Not to pick on David Brooks, but his supposedly even-handed style is a model of how neocons mislead readers through shameless evasions. After his column runs through the Iran agreement in a dispassionate manner, he concludes with hot-blooded propaganda. Iran, he announces, is led by “a fanatical, hegemonic, hate-filled regime.” Once his readers accept that as true, argument is over.
Except that Iranian leaders say much the same about us. And if Brooks had inquired a little more deeply, his facile propaganda would be contradicted by bloody facts that many Americans have never heard.
In August 1953, the CIA arranged a mob-driven coup in Tehran that toppled the elected prime minister, Mohammad Mossadegh, after he moved to nationalize the country’s vast oil fields, then controlled by the major US and British oil companies. Mohammad Reza Pahlavi was installed as the American puppet, and he governed Iran for a quarter of a century, keeping domestic dissidents in check with Savak, his brutal secret police.
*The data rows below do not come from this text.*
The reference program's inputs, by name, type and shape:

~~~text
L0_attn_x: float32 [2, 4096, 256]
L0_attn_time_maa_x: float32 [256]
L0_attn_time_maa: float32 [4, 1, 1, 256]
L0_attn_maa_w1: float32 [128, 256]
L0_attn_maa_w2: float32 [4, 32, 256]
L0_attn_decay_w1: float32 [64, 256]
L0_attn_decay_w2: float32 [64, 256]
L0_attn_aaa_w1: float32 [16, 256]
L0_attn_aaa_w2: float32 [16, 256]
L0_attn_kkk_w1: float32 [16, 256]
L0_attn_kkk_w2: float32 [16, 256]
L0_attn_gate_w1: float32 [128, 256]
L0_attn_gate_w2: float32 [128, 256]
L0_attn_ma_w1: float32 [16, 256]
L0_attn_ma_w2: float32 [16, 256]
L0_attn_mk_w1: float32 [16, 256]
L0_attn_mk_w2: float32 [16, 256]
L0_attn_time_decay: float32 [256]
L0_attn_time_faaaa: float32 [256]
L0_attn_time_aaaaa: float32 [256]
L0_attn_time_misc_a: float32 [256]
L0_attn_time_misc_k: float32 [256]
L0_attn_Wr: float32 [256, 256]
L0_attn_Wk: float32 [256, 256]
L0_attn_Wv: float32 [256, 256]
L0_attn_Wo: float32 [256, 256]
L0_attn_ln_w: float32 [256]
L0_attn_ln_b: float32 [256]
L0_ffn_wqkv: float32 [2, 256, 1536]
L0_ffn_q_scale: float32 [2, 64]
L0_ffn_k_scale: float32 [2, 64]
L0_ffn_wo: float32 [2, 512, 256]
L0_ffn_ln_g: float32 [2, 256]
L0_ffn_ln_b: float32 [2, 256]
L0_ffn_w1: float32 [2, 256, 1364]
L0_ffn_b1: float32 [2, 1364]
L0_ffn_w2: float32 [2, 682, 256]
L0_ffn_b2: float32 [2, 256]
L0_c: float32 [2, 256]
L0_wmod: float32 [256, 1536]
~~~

A New York Times editorial in August 1954 described the benefits of this act of US imperialism:
Costly as the dispute over Iranian oil has been to all concerned, the affair may yet be proved worthwhile, if lessons are learned from it. Underdeveloped countries with rich resources now have an object lesson in the heavy cost that must be paid by one of their number which goes berserk with fanatical nationalism.
The revolution that toppled the shah in 1979 installed a reactionary government of Islamist clerics, not the left-wing communists feared by Washington’s Cold War strategists in 1953. Note the ironic similarity in the US accusations: The Times warned against Iran’s “fanatical nationalism” in 1954; six decades later, a Times columnist warns us to fear Iran’s “fanatical, hegemonic, hate-filled regime.”
As Obama suggests, perhaps it’s time to let go of the past.